**STUDY MATERIAL:**
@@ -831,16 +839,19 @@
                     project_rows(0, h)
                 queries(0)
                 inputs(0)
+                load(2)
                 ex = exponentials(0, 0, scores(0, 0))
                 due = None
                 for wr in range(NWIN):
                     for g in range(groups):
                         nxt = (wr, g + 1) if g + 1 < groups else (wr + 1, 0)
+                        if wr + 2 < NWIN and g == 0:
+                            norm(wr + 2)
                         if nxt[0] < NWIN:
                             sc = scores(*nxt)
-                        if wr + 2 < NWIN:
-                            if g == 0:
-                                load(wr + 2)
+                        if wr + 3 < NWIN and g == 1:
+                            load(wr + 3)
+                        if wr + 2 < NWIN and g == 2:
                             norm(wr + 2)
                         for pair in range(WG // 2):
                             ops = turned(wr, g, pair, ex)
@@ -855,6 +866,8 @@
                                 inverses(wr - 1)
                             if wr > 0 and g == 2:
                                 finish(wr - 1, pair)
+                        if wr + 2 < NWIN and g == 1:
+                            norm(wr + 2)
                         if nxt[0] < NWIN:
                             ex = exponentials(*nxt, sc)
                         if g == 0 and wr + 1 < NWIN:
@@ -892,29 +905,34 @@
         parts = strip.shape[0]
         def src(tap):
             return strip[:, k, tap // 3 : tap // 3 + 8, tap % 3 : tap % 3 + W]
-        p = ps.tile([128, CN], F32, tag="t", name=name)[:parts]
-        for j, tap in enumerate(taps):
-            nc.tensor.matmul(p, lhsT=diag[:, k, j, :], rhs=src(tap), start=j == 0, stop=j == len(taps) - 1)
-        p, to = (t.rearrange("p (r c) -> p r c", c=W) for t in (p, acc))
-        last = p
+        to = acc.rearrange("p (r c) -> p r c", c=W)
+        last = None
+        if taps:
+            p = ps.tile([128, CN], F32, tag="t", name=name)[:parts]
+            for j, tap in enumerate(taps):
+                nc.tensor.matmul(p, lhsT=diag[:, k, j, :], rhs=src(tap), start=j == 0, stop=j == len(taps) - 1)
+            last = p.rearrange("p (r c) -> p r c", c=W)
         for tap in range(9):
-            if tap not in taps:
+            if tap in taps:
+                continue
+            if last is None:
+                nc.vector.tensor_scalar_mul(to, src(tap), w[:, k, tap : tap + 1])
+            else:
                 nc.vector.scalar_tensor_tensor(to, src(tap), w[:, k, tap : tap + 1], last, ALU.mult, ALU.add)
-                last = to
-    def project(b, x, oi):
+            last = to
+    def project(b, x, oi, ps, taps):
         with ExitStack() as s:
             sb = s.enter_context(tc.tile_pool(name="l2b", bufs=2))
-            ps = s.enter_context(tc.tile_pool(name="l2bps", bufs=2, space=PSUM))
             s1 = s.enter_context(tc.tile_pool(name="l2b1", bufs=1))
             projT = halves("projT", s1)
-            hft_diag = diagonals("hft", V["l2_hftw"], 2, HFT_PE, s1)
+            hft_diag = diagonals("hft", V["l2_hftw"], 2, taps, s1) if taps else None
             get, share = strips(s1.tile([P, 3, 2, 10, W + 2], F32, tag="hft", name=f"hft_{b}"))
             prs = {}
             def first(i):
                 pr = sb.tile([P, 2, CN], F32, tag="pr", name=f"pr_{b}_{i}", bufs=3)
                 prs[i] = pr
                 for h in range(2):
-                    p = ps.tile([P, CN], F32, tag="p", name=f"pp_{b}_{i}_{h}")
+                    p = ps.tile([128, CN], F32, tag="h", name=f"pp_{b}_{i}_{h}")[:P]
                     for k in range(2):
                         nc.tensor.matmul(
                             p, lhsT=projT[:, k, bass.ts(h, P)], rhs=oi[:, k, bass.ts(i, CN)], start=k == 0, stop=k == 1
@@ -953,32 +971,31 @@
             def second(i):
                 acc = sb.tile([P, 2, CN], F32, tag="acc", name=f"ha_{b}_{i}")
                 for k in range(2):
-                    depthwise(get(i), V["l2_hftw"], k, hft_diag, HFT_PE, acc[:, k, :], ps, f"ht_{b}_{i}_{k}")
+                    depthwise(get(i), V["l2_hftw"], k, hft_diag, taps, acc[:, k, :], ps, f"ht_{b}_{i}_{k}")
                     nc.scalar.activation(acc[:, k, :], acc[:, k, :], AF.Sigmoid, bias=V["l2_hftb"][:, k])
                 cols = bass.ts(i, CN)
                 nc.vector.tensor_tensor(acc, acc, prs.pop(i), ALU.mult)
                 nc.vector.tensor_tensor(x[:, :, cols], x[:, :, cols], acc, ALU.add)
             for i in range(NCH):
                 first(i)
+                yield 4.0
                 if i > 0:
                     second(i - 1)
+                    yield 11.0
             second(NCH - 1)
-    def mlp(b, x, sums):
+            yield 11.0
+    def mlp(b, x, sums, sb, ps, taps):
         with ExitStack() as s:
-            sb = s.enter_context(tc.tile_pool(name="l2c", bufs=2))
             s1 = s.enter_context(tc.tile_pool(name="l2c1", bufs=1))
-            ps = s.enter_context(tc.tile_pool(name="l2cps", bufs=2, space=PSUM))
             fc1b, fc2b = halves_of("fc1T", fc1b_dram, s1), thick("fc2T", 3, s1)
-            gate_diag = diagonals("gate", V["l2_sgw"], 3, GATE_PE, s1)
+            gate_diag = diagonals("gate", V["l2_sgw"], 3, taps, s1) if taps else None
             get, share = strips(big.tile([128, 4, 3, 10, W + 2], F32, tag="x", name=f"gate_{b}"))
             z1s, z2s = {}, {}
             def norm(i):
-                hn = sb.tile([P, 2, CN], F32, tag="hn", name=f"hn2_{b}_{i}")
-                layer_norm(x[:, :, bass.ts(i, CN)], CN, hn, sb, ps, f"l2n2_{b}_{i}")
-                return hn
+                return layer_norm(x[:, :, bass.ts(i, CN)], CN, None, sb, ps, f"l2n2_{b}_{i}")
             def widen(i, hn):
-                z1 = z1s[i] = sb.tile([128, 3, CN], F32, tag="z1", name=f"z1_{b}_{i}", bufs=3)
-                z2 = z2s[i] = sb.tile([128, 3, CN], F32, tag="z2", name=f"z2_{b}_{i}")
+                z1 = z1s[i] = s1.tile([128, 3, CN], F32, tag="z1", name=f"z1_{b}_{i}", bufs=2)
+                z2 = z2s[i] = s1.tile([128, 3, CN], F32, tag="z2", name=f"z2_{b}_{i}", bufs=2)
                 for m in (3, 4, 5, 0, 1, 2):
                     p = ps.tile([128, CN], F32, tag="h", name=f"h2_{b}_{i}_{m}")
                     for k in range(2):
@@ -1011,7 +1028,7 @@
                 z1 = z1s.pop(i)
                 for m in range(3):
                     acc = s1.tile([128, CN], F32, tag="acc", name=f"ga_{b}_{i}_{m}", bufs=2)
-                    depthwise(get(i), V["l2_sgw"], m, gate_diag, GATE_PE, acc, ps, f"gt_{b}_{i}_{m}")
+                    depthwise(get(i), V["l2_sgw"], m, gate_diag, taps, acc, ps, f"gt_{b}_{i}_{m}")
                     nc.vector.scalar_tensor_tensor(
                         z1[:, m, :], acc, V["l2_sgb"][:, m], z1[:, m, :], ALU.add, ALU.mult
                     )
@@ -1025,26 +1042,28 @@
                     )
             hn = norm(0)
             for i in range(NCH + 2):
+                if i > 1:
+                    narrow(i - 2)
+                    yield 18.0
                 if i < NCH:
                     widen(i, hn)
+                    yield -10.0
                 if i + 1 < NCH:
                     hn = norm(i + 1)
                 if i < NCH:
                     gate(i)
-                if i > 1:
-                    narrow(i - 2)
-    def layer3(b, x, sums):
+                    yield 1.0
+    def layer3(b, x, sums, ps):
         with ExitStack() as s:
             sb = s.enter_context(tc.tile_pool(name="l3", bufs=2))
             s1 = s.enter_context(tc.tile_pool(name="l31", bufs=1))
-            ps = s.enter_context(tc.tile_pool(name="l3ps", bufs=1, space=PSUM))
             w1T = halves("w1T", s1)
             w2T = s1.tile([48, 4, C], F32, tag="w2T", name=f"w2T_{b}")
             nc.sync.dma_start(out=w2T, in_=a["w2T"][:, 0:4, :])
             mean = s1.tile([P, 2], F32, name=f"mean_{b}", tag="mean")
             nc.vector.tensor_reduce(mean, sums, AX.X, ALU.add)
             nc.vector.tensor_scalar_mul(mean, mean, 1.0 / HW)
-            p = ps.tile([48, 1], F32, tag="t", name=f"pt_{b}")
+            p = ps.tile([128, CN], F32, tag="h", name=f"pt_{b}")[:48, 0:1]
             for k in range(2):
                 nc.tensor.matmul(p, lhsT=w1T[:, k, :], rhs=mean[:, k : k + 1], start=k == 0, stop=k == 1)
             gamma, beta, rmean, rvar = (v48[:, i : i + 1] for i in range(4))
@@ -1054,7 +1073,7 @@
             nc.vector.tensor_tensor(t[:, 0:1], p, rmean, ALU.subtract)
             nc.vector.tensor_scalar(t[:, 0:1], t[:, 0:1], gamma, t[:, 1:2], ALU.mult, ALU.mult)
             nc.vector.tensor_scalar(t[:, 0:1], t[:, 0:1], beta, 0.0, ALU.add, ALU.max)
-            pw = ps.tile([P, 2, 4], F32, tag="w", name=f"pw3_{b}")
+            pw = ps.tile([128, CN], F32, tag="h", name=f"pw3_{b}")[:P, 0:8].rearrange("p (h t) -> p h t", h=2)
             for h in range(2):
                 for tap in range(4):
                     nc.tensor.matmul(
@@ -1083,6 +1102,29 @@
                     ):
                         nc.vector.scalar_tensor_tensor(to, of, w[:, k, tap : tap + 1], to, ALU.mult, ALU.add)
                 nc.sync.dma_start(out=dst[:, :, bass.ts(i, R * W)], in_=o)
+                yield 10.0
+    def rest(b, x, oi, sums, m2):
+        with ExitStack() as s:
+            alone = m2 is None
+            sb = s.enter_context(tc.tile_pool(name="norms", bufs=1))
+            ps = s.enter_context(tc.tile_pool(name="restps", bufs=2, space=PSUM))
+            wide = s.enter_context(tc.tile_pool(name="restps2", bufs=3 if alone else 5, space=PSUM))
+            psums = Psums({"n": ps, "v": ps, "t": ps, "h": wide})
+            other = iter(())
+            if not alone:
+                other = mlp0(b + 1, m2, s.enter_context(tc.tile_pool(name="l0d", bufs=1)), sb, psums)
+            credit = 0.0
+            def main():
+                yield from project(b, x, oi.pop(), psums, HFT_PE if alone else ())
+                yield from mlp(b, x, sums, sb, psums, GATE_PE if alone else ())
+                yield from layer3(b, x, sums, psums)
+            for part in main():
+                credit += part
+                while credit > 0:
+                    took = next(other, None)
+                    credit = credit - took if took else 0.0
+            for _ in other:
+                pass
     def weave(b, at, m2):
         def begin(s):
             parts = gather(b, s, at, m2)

**EXERCISE PROMPT:** Would you copy each line of the records that contains "rmean"?

**TASK SOLUTION:**
             gamma, beta, rmean, rvar = (v48[:, i : i + 1] for i in range(4))
             nc.vector.tensor_tensor(t[:, 0:1], p, rmean, ALU.subtract)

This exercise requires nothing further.